After closing over the summer, the Brauer Museum of Art at Valparaiso University will reopen Monday with a security guard providing staffing and a former museum director returning as the curator, a university spokesman said.
Gregg Hertzlieb, who led the museum for several years, will return Monday in a part-time capacity, according to an email from university spokesman Michael Fenton. Hertzlieb’s role will be purely administrative.
The museum will be open from 1:30-5:30 p.m. on Mondays and Thursdays, and 10:30 a.m.-2:30 p.m. on Tuesdays, Wednesdays and Fridays. It will be closed on weekends, Fenton said.
The museum will be closed on Nov. 23-Dec. 1 for Thanksgiving break, and will close for winter break on Dec. 14. The museum will reopen when classes resume in January 2025, with specific days and times to be determined, Fenton said.
The museum closed in June amidst the news that its director, Jonathan Canning, was one of the staff members whose job was cut at the time. It has garnered national attention after José Padilla, the university’s president, announced in February 2023 that three cornerstone pieces of artwork were being considered for sale to fund improvements for dorms for first-year students.

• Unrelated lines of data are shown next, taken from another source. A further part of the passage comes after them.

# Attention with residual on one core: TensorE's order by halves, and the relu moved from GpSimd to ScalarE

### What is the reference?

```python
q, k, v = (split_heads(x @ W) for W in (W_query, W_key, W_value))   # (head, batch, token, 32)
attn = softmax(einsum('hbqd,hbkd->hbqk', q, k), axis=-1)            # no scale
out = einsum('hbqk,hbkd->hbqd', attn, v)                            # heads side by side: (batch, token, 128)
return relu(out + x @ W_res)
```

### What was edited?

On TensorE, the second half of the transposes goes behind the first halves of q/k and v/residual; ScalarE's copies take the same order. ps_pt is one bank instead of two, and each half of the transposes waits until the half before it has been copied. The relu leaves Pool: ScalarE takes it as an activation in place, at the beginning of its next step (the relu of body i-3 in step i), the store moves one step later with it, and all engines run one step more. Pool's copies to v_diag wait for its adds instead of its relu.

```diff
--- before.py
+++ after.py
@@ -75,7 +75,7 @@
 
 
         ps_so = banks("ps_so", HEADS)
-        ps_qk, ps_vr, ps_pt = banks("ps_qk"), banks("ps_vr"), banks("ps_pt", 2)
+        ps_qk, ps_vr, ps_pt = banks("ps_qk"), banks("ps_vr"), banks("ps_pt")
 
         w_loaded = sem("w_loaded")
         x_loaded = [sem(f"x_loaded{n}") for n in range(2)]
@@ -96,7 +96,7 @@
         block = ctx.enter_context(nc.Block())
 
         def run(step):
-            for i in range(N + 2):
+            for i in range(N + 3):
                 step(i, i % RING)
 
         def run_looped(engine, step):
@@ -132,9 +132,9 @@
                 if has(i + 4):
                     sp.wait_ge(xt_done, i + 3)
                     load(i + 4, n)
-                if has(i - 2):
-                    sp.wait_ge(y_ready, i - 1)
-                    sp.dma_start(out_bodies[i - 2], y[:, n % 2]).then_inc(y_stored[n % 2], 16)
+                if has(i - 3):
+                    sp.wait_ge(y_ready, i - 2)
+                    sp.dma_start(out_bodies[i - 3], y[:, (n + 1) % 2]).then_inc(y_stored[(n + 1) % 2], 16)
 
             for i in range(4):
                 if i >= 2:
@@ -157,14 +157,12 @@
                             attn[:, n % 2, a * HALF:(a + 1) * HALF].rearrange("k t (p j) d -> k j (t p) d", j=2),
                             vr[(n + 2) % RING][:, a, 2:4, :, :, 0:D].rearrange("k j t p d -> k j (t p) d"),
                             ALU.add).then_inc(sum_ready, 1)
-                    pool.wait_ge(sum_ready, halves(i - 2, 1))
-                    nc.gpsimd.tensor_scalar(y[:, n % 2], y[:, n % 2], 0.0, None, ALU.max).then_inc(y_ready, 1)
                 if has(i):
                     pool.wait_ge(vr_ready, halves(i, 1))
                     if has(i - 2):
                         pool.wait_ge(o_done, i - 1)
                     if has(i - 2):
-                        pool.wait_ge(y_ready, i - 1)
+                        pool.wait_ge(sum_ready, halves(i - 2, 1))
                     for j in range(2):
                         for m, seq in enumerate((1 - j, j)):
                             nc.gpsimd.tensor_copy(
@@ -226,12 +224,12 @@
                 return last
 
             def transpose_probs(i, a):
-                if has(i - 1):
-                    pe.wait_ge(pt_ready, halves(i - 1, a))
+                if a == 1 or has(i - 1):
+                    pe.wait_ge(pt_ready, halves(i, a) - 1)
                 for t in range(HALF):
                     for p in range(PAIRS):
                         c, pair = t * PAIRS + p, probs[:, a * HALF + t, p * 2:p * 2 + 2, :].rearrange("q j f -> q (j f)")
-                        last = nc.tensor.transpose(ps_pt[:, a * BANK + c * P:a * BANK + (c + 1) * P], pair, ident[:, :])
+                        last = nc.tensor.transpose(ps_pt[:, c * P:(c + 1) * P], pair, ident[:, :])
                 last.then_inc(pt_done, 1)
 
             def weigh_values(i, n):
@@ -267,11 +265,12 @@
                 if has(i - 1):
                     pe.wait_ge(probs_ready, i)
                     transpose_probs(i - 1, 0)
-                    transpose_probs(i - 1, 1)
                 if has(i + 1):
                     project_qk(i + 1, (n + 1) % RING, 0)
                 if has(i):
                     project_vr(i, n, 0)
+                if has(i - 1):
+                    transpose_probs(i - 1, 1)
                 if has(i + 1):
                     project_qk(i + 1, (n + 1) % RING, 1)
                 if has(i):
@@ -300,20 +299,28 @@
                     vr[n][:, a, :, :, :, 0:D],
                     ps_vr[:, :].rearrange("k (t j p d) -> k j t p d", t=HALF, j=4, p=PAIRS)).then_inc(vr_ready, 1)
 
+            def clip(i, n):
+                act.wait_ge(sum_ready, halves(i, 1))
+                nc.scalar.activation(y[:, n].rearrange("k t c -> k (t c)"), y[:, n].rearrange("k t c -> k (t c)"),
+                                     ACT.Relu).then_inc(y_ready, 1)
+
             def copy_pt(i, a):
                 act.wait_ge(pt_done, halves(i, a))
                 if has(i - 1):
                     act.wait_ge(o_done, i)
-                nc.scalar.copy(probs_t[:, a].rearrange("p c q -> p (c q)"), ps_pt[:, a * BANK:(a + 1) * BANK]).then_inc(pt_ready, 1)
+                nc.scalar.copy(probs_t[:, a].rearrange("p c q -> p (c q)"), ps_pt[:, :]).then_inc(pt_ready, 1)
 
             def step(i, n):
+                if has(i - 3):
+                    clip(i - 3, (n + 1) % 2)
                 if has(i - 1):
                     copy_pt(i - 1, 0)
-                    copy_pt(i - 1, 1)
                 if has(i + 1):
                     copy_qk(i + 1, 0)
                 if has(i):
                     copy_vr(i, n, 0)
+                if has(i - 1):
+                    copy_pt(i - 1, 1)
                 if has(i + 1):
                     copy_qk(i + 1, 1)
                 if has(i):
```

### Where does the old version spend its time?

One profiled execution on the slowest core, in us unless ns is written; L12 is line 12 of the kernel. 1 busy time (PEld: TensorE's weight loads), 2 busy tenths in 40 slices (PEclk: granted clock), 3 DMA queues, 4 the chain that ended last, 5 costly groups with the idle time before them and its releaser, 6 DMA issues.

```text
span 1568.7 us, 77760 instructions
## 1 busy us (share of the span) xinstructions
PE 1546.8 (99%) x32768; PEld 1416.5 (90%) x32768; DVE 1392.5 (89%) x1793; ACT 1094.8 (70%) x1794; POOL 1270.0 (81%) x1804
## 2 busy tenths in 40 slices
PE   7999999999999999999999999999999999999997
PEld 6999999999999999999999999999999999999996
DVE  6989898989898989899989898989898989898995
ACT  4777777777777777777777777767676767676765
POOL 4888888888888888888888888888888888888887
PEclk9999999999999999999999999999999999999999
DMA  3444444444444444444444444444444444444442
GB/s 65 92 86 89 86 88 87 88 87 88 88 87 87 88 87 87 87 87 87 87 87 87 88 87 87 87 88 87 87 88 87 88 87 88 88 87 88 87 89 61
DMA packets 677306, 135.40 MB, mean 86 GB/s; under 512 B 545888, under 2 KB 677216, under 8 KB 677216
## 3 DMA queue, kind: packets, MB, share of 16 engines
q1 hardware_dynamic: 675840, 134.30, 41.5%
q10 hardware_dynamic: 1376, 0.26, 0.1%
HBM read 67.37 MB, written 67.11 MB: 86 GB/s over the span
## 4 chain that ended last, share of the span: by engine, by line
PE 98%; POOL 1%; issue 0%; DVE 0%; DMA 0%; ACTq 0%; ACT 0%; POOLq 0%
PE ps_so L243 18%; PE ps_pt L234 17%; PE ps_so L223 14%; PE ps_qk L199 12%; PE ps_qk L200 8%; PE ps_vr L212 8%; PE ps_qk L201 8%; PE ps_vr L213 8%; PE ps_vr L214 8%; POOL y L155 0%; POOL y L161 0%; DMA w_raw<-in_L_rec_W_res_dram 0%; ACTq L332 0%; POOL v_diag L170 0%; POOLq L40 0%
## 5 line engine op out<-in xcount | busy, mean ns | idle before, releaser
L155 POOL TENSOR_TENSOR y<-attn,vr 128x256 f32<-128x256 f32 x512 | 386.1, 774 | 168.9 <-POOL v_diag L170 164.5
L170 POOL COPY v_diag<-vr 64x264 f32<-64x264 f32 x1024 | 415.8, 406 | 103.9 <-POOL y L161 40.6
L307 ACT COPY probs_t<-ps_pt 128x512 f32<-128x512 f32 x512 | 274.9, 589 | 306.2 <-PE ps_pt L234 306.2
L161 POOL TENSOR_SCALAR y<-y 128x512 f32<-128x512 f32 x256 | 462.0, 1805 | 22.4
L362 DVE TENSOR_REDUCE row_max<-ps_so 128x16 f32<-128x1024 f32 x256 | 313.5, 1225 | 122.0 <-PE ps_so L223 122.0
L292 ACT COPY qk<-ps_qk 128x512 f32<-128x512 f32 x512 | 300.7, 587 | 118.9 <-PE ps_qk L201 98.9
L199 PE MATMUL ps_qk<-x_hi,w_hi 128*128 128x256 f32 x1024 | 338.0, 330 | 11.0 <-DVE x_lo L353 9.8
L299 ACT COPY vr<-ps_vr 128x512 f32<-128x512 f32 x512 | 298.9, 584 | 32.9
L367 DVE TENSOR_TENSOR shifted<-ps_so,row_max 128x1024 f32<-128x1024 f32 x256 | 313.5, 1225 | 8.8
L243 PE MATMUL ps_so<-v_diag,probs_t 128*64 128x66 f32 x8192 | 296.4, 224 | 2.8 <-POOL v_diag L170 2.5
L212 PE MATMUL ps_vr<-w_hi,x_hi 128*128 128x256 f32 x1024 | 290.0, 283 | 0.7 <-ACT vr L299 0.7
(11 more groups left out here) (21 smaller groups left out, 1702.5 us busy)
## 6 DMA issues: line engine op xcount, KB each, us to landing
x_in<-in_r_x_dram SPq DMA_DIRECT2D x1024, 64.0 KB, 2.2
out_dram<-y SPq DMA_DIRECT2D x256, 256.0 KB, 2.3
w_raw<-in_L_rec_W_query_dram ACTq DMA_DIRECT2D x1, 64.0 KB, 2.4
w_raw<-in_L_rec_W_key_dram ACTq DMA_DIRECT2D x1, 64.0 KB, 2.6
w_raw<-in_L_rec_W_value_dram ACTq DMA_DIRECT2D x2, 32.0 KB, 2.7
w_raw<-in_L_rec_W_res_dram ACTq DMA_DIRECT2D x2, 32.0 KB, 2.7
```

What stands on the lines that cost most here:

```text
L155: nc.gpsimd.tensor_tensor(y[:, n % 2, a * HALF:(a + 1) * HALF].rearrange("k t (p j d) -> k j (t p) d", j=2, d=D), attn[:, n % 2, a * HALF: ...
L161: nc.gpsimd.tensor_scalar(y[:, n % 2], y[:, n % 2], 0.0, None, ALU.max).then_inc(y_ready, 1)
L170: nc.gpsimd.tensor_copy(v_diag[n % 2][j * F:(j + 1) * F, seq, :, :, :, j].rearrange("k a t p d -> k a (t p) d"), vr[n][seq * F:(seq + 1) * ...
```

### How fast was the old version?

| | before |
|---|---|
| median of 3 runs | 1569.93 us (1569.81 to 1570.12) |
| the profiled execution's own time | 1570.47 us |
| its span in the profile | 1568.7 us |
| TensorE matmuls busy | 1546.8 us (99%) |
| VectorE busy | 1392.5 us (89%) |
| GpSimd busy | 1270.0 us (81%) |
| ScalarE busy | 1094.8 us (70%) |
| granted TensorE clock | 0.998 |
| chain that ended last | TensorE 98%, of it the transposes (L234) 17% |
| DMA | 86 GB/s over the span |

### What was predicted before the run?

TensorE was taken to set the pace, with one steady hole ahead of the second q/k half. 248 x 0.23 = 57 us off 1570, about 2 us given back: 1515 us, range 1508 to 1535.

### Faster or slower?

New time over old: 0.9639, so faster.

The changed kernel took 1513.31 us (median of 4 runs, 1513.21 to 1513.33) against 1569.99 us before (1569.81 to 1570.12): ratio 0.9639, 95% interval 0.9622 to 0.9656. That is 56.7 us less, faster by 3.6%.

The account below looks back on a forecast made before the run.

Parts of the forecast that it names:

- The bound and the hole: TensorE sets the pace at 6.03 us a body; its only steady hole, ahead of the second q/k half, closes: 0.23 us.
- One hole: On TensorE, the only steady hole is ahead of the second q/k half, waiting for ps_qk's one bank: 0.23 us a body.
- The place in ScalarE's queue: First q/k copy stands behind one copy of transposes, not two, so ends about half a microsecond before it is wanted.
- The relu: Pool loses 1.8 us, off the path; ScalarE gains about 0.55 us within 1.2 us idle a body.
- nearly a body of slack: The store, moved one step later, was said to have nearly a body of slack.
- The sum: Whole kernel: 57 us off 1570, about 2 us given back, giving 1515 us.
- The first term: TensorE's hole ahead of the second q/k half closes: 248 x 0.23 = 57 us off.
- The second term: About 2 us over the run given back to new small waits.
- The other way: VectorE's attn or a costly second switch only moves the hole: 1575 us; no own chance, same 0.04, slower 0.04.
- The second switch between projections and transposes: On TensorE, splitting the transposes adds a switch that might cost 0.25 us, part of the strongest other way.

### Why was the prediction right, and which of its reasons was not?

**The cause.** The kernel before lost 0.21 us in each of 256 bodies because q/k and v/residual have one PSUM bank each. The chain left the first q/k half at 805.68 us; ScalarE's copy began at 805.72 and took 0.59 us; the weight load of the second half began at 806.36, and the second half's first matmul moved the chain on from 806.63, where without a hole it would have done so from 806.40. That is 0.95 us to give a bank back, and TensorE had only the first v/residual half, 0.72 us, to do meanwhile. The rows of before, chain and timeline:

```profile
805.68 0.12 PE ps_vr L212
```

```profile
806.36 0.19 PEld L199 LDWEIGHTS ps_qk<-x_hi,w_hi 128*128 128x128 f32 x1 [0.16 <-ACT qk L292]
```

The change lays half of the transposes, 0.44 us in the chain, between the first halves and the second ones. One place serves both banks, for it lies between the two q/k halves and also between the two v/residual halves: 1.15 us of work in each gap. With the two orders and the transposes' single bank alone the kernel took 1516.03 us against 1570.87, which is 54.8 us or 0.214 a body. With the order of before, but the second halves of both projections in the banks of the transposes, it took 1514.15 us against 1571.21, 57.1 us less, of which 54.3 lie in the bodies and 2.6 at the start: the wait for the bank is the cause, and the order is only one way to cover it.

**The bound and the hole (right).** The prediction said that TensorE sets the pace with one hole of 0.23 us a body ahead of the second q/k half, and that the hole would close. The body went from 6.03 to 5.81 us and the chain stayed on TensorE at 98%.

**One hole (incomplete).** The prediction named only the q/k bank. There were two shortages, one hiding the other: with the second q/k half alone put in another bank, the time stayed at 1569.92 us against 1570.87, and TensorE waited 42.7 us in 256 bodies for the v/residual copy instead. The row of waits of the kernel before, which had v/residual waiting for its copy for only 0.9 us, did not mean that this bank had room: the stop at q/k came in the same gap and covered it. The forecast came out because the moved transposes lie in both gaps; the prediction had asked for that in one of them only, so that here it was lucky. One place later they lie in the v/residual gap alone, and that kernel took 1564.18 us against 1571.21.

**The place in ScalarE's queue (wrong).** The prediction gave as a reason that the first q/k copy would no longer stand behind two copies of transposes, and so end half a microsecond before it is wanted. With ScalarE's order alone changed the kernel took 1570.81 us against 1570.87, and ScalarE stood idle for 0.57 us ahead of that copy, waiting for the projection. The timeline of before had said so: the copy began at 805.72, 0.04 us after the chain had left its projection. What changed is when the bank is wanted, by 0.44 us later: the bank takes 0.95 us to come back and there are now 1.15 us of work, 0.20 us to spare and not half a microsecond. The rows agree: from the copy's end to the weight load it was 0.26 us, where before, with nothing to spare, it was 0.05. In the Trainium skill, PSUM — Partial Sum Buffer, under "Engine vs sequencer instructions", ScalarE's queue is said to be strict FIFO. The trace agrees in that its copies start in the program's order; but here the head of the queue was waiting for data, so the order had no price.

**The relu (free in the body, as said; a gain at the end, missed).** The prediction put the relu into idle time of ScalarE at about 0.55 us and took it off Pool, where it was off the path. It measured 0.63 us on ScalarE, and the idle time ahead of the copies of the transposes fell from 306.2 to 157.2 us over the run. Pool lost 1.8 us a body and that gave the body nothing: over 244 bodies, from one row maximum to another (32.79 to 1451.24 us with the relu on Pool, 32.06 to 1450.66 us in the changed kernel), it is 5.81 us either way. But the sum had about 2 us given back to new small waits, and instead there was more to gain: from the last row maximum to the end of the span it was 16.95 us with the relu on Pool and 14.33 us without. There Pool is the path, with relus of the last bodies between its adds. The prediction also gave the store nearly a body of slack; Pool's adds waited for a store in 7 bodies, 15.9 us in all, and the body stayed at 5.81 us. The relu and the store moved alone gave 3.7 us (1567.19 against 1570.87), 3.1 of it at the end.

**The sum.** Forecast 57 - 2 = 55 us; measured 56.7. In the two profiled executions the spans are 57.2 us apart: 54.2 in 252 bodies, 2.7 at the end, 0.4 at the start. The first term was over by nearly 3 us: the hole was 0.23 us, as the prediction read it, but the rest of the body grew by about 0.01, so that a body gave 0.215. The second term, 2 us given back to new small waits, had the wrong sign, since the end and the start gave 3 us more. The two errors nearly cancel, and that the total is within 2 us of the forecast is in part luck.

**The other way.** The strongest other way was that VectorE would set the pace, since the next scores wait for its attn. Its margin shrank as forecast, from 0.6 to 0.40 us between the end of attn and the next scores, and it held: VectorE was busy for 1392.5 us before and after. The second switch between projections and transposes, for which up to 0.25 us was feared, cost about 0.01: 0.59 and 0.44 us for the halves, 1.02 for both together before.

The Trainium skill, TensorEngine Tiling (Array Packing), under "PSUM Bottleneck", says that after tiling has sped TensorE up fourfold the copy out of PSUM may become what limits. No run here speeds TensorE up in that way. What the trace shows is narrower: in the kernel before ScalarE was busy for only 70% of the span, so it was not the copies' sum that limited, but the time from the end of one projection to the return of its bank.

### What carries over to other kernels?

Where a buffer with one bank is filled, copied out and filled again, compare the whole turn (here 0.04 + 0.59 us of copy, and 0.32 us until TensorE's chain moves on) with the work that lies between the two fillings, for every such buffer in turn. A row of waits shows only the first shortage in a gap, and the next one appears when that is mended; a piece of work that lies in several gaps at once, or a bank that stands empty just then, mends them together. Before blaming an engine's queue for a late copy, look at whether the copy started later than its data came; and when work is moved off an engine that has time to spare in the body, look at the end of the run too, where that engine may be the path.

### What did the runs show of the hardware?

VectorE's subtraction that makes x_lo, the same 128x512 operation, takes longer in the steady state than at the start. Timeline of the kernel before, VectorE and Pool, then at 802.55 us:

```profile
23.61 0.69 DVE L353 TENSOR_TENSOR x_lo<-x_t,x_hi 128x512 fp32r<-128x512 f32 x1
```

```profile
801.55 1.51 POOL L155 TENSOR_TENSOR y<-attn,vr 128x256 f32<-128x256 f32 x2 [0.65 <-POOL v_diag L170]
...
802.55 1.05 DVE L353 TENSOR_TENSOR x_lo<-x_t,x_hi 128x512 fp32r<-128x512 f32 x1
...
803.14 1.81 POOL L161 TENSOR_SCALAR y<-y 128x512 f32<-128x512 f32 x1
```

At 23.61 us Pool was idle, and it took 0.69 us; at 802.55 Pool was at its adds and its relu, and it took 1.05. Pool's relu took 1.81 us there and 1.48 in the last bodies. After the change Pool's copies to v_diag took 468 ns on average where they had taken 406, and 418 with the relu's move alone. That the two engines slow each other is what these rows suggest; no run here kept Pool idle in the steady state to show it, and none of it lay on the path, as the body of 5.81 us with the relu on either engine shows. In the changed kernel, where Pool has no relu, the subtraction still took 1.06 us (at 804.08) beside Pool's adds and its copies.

Richard Brauer, the museum’s namesake and founding director, has said he will have his name removed from the museum if the sale of the artwork, which recently was approved by a Porter County magistrate, goes forward.
He has called the move to sell the paintings by Padilla a “desperate action by a desperate man.”
Padilla first announced the possible sale of the artwork in February 2023, with plans to use the proceeds from the sale of Georgia O’Keeffe’s “Rust Red Hills,” Frederic E. Church’s “Mountain Landscape” and “The Silver Vale and the Golden Gate” by Childe Hassam, to fund dorm renovations for first-year students.
According to appraisals received by the university, the fair market value of the O’Keeffe is estimated at $10.5 million to $15 million; the Hassam, between $1 million and $3.5 million; and the Church at $1 million to $3 million.
The announcement drew widespread criticism from students, faculty, alumni and the art world, and drew nationwide attention.
The university removed the paintings from display in September 2023 citing security concerns and they have been stored in a secure, offsite location since then.
The university has yet to provide a timeline for the sale of the paintings, though officials have said they want the dorms for first-year students to be ready for occupancy in the fall of 2026. The dorms will include a gallery of lesser-known works from the Percy H. Sloan Trust, which directly purchased or provided funding for the three paintings being sold.